WORK REQUEST: Tally the lines below that include "added" and give only the total.

DATA TO PROCESS section start

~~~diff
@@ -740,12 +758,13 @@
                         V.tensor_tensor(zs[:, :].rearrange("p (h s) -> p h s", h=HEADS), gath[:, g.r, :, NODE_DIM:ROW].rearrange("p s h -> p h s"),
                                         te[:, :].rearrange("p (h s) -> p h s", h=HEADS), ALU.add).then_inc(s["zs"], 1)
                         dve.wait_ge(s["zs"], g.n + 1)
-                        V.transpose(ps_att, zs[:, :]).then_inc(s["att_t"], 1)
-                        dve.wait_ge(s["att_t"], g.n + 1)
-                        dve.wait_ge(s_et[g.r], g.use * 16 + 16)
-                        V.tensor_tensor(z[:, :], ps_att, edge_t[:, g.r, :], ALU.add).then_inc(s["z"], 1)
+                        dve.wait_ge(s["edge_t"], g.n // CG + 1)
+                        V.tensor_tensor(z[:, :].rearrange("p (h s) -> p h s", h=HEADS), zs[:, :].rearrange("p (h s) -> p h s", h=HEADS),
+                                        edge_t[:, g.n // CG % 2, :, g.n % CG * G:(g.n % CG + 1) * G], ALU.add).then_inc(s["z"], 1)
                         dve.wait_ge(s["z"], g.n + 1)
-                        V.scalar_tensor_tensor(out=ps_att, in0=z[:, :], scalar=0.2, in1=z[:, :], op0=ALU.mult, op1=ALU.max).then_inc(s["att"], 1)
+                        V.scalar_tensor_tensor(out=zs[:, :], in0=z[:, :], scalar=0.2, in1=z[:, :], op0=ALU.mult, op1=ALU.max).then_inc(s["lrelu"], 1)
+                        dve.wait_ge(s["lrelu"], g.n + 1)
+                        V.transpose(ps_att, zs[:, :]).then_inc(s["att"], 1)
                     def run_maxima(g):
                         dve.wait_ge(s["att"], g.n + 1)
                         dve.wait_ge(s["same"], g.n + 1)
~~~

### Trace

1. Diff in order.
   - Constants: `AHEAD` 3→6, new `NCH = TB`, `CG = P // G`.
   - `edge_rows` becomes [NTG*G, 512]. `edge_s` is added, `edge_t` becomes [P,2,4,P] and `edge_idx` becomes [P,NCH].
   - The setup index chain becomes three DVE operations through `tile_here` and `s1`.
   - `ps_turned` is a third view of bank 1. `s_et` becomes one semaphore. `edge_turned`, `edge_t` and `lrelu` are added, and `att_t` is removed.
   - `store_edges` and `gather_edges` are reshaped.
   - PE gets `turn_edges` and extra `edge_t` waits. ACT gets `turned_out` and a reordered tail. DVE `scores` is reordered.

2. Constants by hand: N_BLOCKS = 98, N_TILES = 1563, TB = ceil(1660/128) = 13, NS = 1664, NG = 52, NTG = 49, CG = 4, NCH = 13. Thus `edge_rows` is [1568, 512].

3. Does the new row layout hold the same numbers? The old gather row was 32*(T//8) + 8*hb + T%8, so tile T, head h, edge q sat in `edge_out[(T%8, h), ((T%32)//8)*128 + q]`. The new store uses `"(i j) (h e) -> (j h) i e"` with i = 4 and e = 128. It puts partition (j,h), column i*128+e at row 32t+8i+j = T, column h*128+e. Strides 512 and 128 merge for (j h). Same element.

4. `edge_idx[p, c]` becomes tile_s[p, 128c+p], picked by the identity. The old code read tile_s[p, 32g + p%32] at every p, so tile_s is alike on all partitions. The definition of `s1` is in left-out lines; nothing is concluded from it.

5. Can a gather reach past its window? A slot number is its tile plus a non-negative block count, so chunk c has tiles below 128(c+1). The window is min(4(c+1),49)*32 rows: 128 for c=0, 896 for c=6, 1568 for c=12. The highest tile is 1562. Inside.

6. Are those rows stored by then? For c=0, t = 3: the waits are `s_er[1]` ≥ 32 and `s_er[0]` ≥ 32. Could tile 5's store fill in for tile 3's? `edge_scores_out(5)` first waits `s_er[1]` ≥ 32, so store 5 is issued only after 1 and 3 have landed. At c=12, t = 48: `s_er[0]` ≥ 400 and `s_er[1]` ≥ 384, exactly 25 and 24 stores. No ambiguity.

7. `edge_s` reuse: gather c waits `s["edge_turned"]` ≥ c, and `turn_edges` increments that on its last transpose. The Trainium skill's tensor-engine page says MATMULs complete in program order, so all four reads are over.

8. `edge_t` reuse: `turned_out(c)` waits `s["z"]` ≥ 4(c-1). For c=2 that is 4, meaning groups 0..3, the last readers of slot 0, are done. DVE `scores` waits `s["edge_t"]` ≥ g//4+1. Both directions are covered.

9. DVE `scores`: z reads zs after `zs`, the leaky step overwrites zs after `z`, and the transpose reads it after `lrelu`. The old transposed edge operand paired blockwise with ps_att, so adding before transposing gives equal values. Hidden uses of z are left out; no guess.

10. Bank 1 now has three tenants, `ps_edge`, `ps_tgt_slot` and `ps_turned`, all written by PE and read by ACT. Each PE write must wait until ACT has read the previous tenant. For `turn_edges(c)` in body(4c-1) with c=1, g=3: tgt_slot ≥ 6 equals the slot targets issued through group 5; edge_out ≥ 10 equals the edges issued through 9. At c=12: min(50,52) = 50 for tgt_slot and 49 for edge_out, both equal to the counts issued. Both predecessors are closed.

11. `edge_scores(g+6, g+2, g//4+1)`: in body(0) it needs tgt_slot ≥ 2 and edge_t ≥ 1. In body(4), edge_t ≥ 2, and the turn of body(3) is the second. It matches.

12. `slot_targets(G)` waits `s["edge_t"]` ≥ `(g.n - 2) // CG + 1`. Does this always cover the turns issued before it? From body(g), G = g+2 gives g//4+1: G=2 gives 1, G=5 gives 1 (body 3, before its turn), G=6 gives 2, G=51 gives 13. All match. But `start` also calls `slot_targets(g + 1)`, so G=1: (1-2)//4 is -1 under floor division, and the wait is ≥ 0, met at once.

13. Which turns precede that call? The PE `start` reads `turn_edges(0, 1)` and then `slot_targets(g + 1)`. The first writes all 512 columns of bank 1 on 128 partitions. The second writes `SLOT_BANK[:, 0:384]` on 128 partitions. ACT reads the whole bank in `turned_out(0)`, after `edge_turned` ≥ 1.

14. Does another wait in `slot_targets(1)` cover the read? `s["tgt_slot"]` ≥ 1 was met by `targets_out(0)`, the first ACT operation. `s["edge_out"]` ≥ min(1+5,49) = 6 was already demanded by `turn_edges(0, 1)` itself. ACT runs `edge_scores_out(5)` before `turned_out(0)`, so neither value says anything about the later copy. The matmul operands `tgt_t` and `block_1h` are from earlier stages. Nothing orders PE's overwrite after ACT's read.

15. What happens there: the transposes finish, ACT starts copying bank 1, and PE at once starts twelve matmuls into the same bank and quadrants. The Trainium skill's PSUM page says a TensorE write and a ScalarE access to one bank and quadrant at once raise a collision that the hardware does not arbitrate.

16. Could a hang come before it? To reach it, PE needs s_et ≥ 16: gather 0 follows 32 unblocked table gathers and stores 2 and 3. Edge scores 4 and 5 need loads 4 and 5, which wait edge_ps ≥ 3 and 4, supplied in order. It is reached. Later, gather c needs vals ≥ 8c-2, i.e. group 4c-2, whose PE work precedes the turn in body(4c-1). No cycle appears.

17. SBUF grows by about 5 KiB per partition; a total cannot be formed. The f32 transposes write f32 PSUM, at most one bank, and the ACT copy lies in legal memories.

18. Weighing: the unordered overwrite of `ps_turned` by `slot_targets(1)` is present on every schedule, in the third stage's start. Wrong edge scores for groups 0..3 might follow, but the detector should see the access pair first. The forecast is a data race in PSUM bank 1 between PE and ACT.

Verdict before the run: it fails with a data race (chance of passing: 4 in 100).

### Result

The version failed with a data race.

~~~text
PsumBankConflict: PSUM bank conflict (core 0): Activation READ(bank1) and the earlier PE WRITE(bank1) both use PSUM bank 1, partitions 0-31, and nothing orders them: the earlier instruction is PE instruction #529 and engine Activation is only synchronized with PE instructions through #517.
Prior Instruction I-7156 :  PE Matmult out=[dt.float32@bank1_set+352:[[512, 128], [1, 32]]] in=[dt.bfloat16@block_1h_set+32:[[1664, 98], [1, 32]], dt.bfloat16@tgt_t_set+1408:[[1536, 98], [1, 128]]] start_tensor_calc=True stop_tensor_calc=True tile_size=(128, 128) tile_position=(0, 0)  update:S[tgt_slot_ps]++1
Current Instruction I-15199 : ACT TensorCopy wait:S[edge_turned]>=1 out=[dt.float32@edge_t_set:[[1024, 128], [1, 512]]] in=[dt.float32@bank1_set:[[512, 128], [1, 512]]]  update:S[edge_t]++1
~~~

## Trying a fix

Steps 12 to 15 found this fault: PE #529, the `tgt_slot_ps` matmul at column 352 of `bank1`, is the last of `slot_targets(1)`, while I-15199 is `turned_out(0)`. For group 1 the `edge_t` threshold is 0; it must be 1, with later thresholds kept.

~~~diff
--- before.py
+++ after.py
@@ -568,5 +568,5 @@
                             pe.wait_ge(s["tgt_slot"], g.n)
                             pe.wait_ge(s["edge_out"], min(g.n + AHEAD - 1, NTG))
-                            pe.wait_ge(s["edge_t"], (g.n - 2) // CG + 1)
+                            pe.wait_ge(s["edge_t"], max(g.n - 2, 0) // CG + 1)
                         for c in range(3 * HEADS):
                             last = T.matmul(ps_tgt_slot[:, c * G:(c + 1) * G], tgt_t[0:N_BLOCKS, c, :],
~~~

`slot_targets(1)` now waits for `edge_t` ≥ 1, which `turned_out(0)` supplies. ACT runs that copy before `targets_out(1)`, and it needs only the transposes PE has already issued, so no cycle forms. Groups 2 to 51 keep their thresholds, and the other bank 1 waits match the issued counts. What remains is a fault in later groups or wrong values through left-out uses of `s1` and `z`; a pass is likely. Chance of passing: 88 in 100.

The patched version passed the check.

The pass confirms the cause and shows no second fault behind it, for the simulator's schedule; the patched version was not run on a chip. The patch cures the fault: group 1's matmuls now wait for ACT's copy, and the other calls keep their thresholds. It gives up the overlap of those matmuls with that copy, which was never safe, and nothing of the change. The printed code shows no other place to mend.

DATA TO PROCESS section end

ANSWER BOX: 2